Upper bound for the overall specificity of targeted exon sequencing
Figure 3Sequence coverage along a contiguous target. Shown is base-by-base sequence coverage along a typical 11-kb segment (chr4:118635000-118646000) out of 1.7 Mb. Sequence corresponding to bait is marked in blue. Segments that had more than 40 repeat-masked bases per 170-base window were not targeted by baits and received little or no coverage with sequencing reads aligning uniquely to the genome except directly adjacent to a bait.
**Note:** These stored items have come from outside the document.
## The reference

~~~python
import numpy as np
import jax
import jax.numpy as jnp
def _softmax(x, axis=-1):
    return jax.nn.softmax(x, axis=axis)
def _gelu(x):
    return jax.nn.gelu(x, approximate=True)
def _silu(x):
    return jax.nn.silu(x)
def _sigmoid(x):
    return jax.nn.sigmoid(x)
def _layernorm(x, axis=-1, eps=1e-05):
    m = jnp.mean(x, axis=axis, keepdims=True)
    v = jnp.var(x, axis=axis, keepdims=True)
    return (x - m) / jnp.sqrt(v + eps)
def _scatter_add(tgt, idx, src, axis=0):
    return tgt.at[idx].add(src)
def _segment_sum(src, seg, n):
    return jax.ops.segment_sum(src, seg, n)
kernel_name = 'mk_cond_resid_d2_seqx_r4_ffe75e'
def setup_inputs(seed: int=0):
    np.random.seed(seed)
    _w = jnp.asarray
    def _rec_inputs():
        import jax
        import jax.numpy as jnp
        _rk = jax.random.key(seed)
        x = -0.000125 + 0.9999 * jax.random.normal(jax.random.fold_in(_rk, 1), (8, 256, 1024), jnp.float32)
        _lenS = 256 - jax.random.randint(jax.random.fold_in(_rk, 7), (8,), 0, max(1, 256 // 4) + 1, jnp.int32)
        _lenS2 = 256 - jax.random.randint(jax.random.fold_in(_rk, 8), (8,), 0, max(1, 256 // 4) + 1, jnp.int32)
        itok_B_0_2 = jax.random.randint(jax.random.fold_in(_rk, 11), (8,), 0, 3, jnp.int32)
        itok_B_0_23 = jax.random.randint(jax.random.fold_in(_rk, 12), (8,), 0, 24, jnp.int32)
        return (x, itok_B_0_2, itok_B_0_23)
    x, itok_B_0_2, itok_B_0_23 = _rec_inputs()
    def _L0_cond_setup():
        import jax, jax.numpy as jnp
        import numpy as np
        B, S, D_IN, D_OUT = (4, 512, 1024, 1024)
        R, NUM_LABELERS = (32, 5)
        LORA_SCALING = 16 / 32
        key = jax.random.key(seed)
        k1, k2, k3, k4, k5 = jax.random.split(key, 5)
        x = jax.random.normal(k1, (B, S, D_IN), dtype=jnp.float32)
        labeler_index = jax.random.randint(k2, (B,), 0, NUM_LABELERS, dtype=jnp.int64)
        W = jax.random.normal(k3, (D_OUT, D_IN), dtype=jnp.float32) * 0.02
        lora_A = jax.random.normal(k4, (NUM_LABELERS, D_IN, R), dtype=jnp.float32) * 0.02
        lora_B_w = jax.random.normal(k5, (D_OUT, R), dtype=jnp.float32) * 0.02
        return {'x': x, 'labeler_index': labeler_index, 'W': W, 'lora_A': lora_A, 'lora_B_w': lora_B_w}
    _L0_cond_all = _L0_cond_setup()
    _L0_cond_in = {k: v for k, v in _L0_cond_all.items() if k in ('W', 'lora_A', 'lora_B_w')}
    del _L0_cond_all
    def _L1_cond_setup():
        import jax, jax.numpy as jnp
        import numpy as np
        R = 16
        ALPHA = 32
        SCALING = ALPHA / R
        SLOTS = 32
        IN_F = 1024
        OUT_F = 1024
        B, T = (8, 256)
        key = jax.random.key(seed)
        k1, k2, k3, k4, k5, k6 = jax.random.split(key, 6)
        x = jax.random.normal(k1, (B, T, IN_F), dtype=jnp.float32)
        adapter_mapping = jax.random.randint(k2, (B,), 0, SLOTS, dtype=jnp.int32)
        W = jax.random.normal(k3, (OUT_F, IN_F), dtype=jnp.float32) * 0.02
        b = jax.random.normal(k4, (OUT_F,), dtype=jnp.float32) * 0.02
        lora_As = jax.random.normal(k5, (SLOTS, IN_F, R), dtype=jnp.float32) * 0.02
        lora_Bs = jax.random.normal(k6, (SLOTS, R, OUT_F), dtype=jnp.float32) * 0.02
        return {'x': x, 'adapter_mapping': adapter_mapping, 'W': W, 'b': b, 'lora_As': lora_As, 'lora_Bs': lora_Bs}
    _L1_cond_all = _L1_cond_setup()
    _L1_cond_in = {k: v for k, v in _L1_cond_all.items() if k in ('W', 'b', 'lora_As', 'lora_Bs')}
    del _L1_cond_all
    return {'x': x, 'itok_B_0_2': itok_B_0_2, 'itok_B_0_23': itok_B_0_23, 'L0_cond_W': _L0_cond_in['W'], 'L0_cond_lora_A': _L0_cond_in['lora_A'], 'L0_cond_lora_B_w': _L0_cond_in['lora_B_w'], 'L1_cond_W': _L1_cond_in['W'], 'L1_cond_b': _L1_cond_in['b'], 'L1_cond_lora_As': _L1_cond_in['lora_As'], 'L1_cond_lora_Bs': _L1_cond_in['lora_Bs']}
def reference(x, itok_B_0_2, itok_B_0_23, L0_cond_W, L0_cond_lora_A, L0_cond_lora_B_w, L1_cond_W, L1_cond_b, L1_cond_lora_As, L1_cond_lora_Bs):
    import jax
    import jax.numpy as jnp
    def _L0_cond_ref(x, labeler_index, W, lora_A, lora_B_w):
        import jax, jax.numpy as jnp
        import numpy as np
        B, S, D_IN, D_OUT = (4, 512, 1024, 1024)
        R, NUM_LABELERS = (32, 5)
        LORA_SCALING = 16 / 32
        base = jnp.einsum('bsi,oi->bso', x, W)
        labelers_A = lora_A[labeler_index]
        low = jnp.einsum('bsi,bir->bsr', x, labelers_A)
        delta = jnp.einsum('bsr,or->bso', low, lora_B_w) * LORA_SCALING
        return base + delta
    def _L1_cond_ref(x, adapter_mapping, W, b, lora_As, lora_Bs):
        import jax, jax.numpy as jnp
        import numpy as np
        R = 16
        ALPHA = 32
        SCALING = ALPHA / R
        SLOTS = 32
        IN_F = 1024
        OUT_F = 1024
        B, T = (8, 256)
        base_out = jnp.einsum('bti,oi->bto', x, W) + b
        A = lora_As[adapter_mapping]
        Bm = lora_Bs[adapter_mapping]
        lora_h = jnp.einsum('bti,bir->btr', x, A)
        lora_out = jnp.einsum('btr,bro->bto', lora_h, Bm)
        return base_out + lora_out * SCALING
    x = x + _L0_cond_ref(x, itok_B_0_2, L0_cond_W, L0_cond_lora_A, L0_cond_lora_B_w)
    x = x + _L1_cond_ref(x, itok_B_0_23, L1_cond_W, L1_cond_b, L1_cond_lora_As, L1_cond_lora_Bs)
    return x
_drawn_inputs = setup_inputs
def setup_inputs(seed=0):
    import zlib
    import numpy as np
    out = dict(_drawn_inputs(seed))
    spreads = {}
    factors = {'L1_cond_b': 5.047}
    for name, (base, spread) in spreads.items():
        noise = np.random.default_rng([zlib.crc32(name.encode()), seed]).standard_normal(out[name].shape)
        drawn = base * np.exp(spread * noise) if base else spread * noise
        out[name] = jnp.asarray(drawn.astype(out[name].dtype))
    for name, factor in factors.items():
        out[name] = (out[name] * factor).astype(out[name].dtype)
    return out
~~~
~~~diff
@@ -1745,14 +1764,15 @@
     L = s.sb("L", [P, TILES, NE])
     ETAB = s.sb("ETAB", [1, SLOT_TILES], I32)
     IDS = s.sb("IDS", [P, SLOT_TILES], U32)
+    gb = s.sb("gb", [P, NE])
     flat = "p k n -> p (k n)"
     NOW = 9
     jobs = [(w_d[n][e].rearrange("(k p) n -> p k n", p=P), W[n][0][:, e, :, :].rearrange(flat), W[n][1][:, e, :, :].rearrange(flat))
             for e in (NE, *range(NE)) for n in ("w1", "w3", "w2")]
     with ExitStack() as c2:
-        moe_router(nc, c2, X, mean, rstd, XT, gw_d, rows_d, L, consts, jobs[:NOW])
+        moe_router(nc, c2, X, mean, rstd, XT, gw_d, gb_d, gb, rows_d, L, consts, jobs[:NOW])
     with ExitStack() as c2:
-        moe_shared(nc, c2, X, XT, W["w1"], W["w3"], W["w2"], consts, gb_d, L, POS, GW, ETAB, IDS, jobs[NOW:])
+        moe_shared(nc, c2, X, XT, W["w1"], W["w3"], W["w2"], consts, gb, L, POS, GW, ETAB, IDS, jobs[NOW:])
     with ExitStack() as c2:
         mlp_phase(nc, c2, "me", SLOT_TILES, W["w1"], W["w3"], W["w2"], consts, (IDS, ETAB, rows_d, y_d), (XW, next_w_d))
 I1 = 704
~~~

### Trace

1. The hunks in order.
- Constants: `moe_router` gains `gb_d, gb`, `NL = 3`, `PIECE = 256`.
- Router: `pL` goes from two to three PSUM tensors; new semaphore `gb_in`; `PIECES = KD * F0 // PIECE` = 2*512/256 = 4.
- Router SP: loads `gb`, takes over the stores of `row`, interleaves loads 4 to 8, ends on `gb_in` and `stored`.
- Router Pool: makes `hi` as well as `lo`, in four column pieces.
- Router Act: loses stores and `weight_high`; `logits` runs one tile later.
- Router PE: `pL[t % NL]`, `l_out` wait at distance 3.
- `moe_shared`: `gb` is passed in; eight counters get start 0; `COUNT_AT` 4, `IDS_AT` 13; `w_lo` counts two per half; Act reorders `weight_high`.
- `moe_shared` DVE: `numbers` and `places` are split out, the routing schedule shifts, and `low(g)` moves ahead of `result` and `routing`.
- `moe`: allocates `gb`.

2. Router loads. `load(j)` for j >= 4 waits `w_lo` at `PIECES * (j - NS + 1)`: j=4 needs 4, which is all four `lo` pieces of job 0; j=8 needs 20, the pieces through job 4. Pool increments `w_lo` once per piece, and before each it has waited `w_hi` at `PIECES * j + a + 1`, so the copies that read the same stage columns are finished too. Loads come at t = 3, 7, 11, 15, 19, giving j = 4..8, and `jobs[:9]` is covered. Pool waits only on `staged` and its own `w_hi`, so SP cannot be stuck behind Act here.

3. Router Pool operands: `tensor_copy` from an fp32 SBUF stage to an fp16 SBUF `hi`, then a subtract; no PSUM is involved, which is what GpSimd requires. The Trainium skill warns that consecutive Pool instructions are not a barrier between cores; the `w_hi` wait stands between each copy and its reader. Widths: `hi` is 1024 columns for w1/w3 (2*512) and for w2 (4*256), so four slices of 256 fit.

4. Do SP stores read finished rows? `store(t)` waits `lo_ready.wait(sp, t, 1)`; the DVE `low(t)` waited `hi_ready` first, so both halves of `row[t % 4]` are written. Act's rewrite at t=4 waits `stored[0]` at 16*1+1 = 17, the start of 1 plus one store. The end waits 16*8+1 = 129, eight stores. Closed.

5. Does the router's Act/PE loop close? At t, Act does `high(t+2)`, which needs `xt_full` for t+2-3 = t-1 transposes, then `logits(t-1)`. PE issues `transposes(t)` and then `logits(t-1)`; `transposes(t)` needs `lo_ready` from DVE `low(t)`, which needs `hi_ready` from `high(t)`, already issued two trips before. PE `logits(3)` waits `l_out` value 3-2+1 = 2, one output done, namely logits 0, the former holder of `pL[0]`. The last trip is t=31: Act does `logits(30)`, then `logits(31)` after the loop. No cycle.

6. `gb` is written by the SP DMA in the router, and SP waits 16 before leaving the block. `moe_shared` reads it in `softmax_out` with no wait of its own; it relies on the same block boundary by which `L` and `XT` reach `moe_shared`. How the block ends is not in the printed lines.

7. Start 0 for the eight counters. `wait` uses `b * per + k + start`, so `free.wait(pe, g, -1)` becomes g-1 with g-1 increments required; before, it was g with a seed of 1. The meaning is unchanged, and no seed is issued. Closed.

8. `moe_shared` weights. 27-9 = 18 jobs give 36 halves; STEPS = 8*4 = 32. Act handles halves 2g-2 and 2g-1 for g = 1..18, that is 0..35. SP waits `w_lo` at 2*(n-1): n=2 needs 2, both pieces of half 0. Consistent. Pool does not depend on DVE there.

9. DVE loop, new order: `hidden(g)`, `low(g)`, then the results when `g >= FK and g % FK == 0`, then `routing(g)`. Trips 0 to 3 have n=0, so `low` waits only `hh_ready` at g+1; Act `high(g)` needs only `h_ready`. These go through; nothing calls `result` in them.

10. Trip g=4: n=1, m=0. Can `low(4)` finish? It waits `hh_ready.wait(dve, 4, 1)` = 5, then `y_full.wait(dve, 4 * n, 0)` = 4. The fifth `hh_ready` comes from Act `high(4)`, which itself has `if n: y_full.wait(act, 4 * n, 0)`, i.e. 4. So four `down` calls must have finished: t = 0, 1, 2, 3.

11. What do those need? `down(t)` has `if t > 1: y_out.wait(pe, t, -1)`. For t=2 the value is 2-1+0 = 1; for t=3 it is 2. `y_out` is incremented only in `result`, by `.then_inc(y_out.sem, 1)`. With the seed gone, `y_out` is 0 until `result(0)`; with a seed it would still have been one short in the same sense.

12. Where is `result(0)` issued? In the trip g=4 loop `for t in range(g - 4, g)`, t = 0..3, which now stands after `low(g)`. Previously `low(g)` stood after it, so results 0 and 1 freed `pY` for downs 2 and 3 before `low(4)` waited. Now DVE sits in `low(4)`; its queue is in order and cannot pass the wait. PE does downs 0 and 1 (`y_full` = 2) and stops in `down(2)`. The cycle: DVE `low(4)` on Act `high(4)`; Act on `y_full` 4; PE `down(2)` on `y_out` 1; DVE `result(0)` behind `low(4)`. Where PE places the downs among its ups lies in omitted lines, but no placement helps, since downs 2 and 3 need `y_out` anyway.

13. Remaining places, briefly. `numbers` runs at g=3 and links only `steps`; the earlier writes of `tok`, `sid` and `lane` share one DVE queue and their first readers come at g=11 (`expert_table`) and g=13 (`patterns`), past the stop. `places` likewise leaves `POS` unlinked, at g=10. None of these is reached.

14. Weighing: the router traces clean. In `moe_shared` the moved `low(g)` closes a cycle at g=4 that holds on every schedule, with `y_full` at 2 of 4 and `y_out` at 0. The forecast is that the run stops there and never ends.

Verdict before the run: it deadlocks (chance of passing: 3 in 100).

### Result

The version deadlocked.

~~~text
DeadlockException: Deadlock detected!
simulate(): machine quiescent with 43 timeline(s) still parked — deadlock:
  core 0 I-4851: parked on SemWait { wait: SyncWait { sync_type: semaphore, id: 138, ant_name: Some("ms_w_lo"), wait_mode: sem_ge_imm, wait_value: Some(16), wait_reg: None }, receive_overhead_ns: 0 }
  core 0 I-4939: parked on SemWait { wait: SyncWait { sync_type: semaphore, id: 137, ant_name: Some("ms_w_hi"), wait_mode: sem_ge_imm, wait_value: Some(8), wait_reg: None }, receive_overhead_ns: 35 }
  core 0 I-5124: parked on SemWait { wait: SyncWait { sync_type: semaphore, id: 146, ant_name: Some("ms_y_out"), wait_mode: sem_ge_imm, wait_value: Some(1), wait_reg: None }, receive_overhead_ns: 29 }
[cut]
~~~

Figure 4Normalized coverage-distribution plots. Shown is the fraction of bait-covered bases in the genome achieving coverage with uniquely aligned sequence equal or greater than the normalized coverage indicated on the X-axis. The absolute per base coverage was divided by the mean coverage of all bait positions (18 in a; 221 in b). The curve for the shotgun-sequenced exon capture (a) is steeper than the curve for the regional capture (b) indicating a less uniform representation of sequencing targets in the exon catch. Dashed lines point to the fraction of bases achieving at least half or one fifth the mean coverage.
Figure 5Reproducibility of hybrid selection. For each exon (n = 15,565), the ratio of the mean coverage in two independent hybrid selection experiments performed on the same source DNA (NA15510) was plotted over its mean coverage in one experiment (a). Coverage was normalized to adjust for the different number of sequencing reads. The average ratio (black line) is close to 1. Standard deviations are indicated by purple lines. The graph on the right (b) shows base-by-base sequence coverage along one target in three independent hybrid selections, two of them performed on NA15510 (purple and teal lines) and one on NA11994 source DNA (black). Note the similiarities at this fine resolution of the three profiles which were normalized to the same height. The position of target exon (ENSE00000968562) and bait is indicated by red and blue bars, respectively.